2.8 AC HIGH VOLTAGE TESTS
These tests are defined by standards as decisive indicators that a given piece of equipment can withstand a specified voltage and is therefore free from manufacturing defects. They are referred to as “pass-fail” tests. The test voltage is typically twice the rated voltage. The voltage is gradually increased from zero to the specified value smoothly and continuously, within a time not exceeding 10 seconds, and it is maintained for 1 minute. The voltage is also reduced smoothly and continuously to avoid inducing overvoltages.

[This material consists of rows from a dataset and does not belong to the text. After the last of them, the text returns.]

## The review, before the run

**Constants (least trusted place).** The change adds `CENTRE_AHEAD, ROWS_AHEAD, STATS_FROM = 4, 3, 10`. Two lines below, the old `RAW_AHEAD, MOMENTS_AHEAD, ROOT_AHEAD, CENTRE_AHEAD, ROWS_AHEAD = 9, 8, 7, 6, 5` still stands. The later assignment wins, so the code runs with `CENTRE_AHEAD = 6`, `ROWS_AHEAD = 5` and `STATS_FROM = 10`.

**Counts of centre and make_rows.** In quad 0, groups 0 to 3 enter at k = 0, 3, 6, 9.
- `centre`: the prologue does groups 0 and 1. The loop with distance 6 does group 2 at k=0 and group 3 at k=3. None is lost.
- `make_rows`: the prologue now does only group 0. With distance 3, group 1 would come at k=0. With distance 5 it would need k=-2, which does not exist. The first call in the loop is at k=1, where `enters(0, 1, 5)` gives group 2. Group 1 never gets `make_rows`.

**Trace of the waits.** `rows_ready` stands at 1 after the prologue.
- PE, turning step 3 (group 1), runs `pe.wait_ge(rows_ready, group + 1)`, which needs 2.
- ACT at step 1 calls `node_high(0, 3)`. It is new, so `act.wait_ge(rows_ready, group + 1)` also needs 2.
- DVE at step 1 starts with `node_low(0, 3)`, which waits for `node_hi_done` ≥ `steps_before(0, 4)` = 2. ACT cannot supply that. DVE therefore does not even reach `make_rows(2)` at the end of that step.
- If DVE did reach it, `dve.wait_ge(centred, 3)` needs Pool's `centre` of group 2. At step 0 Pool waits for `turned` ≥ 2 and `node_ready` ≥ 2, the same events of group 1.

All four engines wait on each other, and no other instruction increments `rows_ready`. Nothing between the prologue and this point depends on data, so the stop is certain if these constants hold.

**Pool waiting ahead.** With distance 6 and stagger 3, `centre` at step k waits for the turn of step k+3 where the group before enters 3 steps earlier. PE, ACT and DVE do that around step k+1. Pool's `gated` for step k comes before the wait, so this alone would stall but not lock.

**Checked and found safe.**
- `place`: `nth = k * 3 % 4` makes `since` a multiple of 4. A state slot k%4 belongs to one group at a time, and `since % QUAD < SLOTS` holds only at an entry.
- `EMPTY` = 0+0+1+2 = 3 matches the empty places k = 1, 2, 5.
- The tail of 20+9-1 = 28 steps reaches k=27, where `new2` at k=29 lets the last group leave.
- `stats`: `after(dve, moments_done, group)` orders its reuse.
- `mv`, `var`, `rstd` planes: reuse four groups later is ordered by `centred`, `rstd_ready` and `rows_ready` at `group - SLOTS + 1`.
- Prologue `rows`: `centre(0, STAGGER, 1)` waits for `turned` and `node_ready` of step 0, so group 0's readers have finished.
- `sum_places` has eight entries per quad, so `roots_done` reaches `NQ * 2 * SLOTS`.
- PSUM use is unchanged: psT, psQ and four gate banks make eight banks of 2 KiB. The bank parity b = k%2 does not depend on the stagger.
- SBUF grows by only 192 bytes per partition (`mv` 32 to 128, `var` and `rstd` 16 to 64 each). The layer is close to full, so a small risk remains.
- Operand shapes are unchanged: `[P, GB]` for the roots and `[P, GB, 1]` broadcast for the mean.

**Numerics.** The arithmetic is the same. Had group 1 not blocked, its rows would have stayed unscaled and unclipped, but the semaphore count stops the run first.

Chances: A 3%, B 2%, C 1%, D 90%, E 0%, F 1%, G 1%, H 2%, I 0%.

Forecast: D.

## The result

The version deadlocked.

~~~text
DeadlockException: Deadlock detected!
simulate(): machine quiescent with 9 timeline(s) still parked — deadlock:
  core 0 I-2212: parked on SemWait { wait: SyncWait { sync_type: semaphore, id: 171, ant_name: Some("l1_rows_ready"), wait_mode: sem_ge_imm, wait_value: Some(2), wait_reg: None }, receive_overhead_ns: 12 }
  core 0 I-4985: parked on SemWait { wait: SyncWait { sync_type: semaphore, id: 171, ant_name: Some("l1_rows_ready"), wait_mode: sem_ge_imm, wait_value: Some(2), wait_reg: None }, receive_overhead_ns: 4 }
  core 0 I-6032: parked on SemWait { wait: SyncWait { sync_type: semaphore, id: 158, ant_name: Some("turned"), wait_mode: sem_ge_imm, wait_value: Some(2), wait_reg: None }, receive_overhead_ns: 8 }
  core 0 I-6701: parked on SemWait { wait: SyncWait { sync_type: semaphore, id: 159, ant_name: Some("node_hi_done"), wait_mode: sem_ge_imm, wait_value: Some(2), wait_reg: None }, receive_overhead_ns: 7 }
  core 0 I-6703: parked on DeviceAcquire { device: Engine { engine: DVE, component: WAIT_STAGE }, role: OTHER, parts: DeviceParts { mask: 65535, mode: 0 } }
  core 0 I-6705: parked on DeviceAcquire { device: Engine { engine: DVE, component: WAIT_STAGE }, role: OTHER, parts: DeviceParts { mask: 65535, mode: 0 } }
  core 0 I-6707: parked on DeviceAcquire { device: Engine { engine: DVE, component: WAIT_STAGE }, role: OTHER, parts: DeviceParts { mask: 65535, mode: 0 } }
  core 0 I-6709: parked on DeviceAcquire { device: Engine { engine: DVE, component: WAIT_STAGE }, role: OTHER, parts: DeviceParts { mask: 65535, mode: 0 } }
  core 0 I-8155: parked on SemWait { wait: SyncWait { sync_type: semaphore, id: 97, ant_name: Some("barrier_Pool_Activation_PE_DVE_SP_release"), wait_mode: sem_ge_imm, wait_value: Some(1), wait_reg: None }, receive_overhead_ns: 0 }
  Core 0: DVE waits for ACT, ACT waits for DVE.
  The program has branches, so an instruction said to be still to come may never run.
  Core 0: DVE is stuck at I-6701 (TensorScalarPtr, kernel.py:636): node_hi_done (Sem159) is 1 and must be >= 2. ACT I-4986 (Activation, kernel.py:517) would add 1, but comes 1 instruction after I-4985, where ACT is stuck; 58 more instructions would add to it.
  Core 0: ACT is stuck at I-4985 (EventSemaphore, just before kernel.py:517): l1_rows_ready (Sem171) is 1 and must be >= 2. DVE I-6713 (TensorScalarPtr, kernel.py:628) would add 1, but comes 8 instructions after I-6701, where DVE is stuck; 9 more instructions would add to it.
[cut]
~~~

2.9 AC HIGH VOLTAGE TESTS VERSUS DC TESTS
Although AC tests are standardized for new equipment testing, DC tests are generally preferred for maintenance purposes because:
1. They provide a better indication of insulation conditions compared to AC tests.
2. They are controllable, meaning they can anticipate the likelihood of failures before they occur, unlike AC tests which are more of a go/no-go evaluation.
3. The voltage source is relatively lightweight and portable, especially when compared to the bulky and heavy AC equipment. This issue is being mitigated through the use of resonant transformers and low-frequency (0.1 Hz) testing.
A limitation of DC testing is that, in equipment insulated with different superimposed materials, such as the final fiberglass layers over mica layers in rotating machines, the distribution of the electric field across each material is directly proportional to their respective resistivities. However, in AC tests, the electric field is governed by the dielectric constant of the materials.
It has also been observed that in cables showing early stages of deterioration due to water ingress, the application of DC voltage tends to accelerate treeing effects as a result of corona discharge activity.